< Go Back

What is Infant Shoulder Dystocia and How is it Caused?

Apr 21, 2020

Advances in technology have helped to eliminate many potential causes of injury to mothers and babies during the labor and delivery process. However, delivering a child can still present many medical challenges. This is true even for women who have made it through their entire pregnancy healthy and without any issues. One complication that medical advances have not eliminated does not arise until just seconds before the delivery is complete. This complication, named shoulder dystocia, is an obstetrical complication which is encountered after the baby’s head has already delivered. If shoulder dystocia occurs and is not properly managed by the delivering medical team, the infant can suffer severe and permanent injuries in those last seconds of delivery.

Doctors, midwives, and obstetrical nursing staff are all trained to perform a shoulder dystocia delivery in a manner that would best protect the baby from injury. However, for any number of reasons, there are times when medical mistakes are made when a shoulder dystocia arises. Medical error in a shoulder dystocia delivery can leave a child with permanent nerve and spinal cord injuries. If you believe your child has suffered injury as a result of a shoulder dystocia delivery you should consult the experienced birth injury attorneys at Raynes Lawn Hehmeyer to investigate the circumstances of the delivery and your child’s injury.
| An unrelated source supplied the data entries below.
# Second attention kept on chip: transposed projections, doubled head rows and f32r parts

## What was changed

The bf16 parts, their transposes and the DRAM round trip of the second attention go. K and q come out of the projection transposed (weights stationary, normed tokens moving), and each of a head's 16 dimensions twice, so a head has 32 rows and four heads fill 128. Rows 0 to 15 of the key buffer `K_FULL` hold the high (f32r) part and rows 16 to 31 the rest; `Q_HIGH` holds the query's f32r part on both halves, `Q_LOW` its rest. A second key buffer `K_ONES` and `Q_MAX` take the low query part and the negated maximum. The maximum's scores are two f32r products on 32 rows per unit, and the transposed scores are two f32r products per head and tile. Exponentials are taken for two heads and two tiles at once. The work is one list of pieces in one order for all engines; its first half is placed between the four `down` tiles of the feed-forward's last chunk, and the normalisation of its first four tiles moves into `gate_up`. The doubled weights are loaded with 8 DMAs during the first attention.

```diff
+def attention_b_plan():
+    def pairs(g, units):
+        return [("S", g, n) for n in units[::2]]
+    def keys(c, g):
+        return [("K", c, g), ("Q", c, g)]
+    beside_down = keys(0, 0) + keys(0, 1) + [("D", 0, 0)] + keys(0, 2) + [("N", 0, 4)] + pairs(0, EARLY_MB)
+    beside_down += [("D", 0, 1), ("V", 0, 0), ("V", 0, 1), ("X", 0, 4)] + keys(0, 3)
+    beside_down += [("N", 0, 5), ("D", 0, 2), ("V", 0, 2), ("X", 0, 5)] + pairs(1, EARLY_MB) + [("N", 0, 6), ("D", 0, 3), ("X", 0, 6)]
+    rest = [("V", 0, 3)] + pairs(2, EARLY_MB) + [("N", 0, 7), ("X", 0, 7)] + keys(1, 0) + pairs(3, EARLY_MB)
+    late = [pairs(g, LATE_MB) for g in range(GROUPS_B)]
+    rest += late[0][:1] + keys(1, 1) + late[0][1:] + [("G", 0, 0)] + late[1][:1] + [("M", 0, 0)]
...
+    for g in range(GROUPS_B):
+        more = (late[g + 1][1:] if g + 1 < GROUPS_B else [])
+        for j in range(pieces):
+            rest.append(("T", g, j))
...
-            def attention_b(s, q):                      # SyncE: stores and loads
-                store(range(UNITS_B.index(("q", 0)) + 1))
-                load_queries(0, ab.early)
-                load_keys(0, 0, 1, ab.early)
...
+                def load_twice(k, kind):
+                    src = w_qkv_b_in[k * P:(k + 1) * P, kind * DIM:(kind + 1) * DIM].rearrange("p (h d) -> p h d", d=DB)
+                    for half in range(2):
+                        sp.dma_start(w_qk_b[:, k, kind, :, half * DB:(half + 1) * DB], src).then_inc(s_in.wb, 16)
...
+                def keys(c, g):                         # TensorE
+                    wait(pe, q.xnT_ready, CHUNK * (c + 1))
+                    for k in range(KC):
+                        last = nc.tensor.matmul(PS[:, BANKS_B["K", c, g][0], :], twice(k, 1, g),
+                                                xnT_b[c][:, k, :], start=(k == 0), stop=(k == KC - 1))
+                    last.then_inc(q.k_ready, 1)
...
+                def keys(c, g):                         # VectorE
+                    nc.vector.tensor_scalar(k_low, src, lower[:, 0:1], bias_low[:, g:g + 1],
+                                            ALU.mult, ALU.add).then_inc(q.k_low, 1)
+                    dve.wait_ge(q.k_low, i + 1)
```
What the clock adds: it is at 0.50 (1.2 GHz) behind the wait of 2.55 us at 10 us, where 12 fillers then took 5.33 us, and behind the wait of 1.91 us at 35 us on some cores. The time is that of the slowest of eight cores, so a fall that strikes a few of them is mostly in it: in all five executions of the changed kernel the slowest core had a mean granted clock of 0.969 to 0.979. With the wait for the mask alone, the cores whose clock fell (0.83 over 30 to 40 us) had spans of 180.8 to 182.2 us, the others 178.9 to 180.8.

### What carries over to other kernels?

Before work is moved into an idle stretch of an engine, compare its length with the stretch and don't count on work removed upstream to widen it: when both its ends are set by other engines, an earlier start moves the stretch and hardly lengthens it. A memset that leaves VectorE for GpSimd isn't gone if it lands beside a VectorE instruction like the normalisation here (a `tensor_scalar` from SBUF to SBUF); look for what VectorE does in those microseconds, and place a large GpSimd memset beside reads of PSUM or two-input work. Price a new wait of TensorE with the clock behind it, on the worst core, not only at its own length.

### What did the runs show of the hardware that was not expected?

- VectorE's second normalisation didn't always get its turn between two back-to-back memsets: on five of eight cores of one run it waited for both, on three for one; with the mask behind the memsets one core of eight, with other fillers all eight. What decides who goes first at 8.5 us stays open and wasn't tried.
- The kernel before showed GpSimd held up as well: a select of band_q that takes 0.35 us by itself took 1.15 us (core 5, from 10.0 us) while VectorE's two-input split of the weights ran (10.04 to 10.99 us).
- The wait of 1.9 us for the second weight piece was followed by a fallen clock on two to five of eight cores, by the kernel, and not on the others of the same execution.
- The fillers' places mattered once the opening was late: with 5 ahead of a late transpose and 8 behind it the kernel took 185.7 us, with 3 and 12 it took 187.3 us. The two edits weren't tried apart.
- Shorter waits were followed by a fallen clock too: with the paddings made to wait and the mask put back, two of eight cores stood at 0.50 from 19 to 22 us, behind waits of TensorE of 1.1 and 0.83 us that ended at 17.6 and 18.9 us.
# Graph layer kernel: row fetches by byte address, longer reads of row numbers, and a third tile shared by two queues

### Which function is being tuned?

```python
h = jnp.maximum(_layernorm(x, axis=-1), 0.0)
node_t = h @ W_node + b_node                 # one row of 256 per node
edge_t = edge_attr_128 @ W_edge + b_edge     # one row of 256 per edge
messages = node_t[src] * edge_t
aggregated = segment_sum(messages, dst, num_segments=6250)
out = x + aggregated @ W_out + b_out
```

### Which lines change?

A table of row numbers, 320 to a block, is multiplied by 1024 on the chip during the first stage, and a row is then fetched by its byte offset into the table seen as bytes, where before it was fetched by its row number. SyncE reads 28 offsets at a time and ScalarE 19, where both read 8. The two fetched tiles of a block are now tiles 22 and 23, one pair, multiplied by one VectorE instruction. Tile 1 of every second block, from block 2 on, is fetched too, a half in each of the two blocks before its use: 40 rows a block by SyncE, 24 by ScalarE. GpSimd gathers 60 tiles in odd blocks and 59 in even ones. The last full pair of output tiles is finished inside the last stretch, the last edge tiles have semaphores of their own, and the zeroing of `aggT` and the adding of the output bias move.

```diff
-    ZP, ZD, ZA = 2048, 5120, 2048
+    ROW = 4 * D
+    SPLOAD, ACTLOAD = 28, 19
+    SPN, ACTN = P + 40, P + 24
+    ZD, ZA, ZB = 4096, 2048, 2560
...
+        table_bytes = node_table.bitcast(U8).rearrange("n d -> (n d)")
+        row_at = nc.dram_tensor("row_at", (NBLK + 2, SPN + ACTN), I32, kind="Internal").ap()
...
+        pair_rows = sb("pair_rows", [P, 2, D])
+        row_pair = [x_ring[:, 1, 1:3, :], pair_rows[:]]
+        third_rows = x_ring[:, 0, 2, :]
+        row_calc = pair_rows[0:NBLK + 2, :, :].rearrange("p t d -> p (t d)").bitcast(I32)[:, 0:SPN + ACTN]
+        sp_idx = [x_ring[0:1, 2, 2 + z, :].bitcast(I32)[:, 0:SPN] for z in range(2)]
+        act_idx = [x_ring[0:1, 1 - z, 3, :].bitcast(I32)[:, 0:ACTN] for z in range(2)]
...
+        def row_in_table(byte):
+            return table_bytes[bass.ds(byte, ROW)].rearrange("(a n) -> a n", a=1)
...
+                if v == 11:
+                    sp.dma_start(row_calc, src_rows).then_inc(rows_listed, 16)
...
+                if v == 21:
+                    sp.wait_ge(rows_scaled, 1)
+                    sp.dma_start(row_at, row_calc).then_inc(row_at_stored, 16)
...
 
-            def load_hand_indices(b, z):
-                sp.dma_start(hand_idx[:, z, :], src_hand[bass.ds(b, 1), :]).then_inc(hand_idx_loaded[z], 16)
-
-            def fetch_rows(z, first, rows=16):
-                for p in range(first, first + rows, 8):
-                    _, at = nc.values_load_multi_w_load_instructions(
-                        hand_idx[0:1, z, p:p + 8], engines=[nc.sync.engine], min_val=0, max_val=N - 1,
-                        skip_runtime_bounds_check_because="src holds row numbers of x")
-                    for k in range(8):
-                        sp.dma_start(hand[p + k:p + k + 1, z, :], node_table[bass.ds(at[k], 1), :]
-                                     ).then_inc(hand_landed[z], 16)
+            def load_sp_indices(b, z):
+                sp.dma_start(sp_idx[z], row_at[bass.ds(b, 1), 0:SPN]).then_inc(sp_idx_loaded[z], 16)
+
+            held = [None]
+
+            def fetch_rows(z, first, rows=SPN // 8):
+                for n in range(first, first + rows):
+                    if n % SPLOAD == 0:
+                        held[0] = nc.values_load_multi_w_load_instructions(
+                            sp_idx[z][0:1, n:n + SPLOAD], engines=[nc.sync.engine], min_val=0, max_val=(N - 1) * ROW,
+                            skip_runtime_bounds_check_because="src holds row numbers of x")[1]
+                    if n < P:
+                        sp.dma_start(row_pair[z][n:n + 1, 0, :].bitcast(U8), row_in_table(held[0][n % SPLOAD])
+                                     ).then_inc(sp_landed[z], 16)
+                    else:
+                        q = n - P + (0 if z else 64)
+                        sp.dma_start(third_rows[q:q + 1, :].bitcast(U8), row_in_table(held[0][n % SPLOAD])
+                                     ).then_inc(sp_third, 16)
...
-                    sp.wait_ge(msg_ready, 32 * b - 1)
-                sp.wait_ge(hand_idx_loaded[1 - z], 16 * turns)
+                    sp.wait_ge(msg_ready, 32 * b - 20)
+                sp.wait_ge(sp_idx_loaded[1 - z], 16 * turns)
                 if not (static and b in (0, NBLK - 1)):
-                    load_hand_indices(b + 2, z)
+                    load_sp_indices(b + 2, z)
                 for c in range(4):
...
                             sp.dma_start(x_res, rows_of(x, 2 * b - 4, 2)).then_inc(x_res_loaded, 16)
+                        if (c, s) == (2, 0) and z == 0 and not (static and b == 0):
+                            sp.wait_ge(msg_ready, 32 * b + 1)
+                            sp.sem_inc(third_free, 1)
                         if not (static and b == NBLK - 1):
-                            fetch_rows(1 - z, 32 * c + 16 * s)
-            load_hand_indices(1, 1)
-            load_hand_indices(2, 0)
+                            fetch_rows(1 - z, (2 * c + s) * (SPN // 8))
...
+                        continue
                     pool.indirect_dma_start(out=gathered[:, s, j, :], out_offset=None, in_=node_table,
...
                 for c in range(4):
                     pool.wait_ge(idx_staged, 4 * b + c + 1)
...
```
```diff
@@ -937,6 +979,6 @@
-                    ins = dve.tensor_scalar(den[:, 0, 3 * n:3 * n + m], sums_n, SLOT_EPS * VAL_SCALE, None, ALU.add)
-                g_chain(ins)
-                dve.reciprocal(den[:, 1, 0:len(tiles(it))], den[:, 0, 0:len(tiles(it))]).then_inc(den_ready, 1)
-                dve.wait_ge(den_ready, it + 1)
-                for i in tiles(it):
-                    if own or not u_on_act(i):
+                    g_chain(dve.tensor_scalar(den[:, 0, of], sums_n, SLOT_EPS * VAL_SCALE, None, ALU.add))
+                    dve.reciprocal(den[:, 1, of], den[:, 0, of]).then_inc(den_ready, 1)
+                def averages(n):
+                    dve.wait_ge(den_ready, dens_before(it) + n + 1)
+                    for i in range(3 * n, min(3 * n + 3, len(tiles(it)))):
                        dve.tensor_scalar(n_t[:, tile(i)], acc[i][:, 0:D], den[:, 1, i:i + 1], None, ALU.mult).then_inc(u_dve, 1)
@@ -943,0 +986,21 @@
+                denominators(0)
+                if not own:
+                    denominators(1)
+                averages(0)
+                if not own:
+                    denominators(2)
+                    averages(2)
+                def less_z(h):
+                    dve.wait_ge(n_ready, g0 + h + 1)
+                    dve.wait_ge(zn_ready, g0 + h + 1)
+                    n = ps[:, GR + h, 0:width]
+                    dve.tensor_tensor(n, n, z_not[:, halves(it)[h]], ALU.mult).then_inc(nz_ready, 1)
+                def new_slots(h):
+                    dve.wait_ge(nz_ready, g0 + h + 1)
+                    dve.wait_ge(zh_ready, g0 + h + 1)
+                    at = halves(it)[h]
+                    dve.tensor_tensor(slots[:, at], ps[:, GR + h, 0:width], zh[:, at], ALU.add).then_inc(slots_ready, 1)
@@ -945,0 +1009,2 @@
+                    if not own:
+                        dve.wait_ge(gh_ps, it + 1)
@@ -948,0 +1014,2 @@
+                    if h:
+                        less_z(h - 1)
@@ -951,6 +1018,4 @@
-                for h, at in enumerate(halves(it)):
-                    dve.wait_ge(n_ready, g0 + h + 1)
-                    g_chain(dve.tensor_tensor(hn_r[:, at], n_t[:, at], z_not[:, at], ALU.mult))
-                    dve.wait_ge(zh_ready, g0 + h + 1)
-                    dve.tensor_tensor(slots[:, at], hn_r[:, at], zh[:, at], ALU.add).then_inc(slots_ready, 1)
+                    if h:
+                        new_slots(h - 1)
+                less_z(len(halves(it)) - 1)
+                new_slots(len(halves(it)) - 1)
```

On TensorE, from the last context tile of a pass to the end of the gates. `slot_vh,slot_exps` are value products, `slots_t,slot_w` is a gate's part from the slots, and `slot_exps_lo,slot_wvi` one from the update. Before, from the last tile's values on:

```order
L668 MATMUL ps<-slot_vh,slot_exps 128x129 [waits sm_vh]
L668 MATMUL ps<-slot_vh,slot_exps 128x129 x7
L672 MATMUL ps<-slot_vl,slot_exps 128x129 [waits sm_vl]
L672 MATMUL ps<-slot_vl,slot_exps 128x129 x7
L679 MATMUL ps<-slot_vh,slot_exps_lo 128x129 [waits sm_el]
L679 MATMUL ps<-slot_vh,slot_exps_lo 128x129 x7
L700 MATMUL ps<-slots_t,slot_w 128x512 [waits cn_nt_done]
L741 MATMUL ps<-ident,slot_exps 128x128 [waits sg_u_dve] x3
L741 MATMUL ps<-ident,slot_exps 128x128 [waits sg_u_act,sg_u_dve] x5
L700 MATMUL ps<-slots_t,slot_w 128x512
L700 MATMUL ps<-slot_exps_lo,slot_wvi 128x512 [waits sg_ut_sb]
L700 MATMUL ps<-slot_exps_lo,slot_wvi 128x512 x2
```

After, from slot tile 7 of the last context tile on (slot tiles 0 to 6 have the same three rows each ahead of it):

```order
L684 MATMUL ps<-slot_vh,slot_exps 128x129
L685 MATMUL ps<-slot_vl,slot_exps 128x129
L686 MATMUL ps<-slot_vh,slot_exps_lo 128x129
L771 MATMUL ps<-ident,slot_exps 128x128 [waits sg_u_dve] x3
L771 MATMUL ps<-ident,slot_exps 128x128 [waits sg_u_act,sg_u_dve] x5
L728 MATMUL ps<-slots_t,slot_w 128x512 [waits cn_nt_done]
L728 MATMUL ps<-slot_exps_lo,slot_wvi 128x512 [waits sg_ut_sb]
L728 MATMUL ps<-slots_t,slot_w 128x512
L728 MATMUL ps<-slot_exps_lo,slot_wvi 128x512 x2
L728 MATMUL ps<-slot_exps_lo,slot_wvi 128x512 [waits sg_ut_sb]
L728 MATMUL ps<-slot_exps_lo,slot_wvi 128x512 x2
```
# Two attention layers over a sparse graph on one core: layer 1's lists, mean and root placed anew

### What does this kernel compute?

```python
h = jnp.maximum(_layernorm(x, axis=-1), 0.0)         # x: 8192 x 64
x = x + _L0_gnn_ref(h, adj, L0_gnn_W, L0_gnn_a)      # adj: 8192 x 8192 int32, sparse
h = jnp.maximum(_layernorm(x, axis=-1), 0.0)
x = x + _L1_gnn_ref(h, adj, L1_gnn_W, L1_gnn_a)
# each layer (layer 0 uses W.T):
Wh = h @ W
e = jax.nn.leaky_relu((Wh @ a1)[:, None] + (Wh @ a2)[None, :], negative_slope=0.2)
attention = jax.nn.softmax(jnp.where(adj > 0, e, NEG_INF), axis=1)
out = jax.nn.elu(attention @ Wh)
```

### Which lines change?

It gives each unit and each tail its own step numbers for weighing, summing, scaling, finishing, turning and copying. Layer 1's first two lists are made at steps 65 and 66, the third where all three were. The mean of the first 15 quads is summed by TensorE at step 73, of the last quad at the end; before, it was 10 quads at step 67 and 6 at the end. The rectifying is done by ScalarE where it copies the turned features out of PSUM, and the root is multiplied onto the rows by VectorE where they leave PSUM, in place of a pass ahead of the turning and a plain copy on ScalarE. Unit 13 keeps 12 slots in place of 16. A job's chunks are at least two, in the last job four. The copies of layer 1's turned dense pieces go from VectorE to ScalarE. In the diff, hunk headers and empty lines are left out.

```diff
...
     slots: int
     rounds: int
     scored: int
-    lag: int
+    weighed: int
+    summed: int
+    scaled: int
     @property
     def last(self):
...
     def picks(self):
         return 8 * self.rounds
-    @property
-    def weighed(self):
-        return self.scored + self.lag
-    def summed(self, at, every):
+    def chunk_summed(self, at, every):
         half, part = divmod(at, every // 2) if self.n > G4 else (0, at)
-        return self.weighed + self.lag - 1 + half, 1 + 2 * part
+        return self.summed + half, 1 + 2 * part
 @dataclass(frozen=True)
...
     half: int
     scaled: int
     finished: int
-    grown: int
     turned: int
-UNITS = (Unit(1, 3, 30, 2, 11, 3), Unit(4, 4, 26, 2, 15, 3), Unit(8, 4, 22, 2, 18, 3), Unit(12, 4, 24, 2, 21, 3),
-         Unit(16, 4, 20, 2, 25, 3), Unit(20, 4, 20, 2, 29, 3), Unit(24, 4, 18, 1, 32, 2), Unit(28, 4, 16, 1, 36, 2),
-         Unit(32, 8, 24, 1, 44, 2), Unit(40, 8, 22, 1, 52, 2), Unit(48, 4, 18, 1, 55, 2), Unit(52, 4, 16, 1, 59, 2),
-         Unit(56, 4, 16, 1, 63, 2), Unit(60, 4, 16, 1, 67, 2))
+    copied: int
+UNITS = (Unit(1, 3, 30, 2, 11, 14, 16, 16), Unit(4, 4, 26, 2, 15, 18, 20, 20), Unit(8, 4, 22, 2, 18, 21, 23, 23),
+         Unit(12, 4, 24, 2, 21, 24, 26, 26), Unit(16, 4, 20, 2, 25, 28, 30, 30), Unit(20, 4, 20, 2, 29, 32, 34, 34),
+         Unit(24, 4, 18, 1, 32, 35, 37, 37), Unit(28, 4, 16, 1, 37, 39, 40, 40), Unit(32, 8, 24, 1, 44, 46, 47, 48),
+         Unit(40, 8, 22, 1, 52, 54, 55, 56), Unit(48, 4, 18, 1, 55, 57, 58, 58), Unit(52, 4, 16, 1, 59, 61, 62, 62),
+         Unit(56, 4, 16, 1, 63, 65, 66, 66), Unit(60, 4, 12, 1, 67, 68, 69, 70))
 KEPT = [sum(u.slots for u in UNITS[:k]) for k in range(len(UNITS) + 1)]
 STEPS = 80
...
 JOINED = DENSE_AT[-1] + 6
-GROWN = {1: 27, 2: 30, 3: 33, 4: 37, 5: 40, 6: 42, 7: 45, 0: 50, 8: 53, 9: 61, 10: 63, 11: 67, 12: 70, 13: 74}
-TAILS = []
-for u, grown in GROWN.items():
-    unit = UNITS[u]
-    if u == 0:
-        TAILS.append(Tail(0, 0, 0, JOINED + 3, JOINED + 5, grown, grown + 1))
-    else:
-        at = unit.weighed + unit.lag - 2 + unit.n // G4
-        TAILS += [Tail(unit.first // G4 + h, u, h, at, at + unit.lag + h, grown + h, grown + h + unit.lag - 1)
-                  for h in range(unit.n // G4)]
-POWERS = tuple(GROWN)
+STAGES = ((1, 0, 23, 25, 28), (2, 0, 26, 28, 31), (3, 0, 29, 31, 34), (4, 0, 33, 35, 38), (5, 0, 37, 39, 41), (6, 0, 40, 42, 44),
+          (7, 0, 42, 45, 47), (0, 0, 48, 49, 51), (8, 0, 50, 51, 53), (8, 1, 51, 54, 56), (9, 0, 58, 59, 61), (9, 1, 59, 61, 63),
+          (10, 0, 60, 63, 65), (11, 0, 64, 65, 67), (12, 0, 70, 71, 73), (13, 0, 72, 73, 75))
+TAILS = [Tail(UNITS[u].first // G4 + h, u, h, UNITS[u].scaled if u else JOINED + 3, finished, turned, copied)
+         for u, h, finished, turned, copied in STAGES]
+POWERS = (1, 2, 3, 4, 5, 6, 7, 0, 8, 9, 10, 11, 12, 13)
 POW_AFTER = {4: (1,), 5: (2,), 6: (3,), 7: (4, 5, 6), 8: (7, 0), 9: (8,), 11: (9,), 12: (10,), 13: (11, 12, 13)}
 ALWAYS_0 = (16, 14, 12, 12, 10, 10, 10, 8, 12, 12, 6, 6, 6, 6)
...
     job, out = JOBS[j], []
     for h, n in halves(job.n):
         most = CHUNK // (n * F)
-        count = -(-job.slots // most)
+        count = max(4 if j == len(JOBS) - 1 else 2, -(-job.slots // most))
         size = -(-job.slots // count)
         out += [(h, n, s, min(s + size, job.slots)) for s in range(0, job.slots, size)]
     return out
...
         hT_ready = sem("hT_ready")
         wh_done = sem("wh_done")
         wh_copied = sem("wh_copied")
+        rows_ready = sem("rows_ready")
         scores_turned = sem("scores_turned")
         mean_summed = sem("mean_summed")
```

What Is Infant Shoulder Dystocia?

Dystocia literally means a difficult birth.  Shoulder dystocia means a difficult birth caused by the baby’s shoulder. Shoulder dystocia occurs just before the baby is fully delivered. The baby’s head has exited the birth canal (come out of the vagina), but the baby’s shoulder gets caught behind the mother’s pubic bone near the end of the birth canal. With the shoulder stuck, the shoulders and the rest of the baby’s body do not deliver. After the baby’s head has come out, it may be pulled back into the birth canal because of tension from the stuck shoulder, which is described “turtling” or “turtle syndrome” referring to a turtle sticking its head in and out of its shell. With the baby’s head out, but the remainder of the body stuck in the birth canal near the outlet, the umbilical cord can be compressed which will compromise the baby’s oxygen supply.  For this reason, shoulder dystocia is considered an obstetrical emergency. While an emergency, it is recognized that the healthcare provider has several minutes to relieve the dystocia before the baby will suffer injury from lack of oxygen.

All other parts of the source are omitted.